Abstract
The living organisms may be studied as a whole complex system. The “omics sciences” tend at understanding and describing the global information of genes, mRNA, proteins, and metabolites. The aim of the Bioinformatics should be that of developing methods not only able to study the individual components of a system, but also to represent and simulate the relationships between all these components.
Keywords: Bioinformatics, mRNA, proteins, genes, omics sciences
Description
Until the last century, the approach of biological science was to break down the object of study in its elementary parts and to study all the singular units in order to explain the life processes. This was a typical analytical and reductionist procedure, which allowed the understanding of almost all properties of molecular parts of living organisms, such as genes, proteins, metabolites, and was focused on the study of each single component of the system under consideration but was not able to predict the behavior of the systems as a whole.
A system can be defined as a number of interacting elements existing within a boundary that is surrounded by an environment. Therefore, a complex system is able to create new properties from the interactions between its components, and also to interact and to respond with the external inputs.
When the interactions between the parties are determined by the dynamical processes inducing the emerging properties like adaptability, self-organization and the ability to respond under disturbance, the system becomes complex.
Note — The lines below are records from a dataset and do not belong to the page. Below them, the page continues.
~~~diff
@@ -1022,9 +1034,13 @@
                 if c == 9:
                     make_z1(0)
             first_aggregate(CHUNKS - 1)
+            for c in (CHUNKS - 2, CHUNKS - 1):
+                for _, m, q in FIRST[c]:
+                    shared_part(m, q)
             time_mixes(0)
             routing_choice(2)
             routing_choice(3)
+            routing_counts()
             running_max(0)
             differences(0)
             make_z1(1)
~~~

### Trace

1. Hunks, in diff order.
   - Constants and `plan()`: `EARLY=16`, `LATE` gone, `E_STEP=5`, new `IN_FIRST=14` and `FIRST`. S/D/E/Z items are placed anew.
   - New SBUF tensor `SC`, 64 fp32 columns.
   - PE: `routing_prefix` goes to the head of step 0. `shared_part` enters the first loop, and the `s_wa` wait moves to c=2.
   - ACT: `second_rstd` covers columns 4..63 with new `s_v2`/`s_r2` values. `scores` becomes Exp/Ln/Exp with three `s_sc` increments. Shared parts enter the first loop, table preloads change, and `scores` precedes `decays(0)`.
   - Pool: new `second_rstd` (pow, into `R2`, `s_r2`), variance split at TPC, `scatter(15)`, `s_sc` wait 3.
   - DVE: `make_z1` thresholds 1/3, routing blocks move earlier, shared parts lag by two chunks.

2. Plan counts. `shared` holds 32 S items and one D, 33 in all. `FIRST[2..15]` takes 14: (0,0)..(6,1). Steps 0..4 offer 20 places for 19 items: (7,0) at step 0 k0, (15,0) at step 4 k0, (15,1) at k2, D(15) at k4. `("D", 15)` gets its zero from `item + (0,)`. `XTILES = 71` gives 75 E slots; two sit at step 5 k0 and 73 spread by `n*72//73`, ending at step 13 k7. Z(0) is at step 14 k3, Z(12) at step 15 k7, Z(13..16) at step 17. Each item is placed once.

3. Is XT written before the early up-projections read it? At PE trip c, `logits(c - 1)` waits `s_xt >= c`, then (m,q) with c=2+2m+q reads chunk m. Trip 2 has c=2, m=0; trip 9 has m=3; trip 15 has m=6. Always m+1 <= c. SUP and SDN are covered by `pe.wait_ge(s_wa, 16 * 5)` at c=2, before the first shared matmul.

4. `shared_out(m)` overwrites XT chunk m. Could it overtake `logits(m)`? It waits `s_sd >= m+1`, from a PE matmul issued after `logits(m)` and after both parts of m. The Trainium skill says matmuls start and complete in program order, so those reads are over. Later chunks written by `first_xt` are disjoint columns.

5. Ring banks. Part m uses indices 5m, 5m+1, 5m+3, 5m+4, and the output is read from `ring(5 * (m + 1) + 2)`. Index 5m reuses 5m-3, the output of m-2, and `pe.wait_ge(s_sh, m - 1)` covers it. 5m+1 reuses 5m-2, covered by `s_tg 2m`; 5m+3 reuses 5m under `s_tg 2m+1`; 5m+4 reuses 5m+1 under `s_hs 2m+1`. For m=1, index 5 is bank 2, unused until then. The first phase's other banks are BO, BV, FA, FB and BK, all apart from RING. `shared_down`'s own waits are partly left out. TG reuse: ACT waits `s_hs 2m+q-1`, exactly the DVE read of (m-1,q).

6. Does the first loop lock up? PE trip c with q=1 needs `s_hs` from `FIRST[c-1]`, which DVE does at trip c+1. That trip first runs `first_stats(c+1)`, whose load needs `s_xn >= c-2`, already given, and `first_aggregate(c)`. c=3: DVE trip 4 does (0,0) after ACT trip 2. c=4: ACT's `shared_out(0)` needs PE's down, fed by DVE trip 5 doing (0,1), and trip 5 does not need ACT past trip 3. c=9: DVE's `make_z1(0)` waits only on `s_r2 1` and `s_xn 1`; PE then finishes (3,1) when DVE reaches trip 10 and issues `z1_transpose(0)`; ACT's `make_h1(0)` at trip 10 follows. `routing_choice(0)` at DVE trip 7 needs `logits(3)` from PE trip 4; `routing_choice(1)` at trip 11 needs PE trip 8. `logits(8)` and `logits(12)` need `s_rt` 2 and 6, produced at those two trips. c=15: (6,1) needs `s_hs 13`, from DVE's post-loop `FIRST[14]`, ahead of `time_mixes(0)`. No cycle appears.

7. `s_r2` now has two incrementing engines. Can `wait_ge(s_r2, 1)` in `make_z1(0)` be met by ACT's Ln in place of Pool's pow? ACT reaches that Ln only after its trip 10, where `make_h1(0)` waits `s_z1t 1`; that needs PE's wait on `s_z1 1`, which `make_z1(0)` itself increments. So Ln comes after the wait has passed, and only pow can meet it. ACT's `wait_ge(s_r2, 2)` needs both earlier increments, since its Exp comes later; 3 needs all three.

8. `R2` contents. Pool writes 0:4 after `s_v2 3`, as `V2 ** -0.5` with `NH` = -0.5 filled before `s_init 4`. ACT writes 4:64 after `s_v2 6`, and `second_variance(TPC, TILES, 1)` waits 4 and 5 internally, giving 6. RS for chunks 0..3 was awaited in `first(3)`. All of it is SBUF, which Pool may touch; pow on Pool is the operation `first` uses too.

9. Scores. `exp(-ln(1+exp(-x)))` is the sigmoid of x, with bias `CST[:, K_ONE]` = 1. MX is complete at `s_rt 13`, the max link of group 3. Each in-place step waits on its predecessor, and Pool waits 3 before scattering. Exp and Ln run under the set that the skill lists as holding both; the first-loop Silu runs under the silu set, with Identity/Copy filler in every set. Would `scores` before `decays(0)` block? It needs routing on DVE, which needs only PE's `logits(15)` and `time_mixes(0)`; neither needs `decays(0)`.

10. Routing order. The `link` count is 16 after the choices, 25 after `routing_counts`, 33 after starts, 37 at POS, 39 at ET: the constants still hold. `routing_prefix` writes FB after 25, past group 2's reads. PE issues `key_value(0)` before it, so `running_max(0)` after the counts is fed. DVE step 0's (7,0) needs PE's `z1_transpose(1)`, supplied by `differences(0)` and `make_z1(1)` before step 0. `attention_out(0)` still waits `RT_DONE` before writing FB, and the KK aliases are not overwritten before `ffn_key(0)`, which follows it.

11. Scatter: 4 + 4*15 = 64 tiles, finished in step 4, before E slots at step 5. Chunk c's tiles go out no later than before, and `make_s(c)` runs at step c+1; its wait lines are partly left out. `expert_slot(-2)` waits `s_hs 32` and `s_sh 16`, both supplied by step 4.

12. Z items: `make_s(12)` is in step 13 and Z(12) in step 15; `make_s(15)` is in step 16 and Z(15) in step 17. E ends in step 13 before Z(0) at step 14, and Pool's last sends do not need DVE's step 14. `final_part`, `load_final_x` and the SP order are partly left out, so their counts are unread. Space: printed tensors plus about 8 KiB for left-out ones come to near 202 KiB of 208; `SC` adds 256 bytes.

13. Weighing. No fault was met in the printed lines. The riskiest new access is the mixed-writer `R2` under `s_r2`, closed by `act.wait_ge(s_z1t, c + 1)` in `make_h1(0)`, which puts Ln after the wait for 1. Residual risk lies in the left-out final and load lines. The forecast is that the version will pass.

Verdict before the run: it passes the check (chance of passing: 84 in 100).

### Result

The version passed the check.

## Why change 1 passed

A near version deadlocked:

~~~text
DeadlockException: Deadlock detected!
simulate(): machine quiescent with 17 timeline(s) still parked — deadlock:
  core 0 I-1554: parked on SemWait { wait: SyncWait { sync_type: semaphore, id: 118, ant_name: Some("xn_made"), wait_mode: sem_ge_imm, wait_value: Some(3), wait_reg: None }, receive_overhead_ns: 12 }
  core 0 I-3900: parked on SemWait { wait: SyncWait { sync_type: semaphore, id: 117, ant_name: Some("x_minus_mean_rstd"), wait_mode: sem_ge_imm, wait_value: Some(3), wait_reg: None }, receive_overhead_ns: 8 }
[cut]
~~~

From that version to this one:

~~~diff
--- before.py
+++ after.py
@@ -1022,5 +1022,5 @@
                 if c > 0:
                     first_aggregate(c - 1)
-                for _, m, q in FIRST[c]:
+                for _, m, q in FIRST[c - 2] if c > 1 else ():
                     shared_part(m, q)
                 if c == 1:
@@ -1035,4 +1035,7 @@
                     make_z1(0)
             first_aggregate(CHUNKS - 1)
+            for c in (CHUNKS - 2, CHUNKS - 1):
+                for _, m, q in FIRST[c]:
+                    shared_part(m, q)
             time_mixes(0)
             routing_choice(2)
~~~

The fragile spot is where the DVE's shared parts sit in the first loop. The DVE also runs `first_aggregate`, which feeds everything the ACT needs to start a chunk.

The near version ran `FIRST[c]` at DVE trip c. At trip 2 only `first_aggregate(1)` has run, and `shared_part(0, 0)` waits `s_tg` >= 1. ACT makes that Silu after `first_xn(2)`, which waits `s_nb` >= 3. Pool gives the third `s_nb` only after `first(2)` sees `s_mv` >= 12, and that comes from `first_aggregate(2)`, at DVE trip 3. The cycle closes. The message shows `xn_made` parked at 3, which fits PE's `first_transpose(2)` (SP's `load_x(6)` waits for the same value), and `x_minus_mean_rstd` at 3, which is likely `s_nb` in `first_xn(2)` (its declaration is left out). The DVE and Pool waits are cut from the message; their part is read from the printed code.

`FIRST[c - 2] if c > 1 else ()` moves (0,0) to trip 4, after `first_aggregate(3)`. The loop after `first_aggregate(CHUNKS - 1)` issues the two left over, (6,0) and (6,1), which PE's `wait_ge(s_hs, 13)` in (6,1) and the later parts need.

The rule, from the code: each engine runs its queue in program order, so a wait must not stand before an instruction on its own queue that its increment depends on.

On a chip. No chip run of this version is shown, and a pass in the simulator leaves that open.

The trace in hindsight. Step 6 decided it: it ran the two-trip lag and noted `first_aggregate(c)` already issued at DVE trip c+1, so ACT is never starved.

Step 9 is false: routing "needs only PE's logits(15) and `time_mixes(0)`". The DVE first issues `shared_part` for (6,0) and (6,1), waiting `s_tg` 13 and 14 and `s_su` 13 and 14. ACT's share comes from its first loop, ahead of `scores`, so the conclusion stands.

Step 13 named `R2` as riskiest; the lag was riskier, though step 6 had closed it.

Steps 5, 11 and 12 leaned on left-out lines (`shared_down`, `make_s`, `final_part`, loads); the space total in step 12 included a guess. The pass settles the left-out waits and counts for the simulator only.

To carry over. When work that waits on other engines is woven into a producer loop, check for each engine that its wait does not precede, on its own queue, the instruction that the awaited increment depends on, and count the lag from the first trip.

In this way these non linear interactions allow a number of possible several states and new emergent behaviors are not predictable from the simple sum of the component parts. These principles were applied to study the living organisms, the stock markets, the ecosystems and the flock of birds.
In biology it's necessary to study the living organism as a whole, and the laws of regarding the organizational forces of systems, which yet are not well known, but are essential to solve and to understand the collective phenomena and the framework for the functionality of the systems. The “omics sciences” are a first effort to study the behaviors of the “biology actors” in a environment as whole, that are aimed at understanding and describing the global information of genes (genomics), mRNA (transcriptomics), proteins (proteomics), and metabolites (metabolomics). Nevertheless a method able to describe the relationships between the different “omics” levels was not yet developed (Figure 1).
Figure 1.
Scheme of the relationships between the different omics levels.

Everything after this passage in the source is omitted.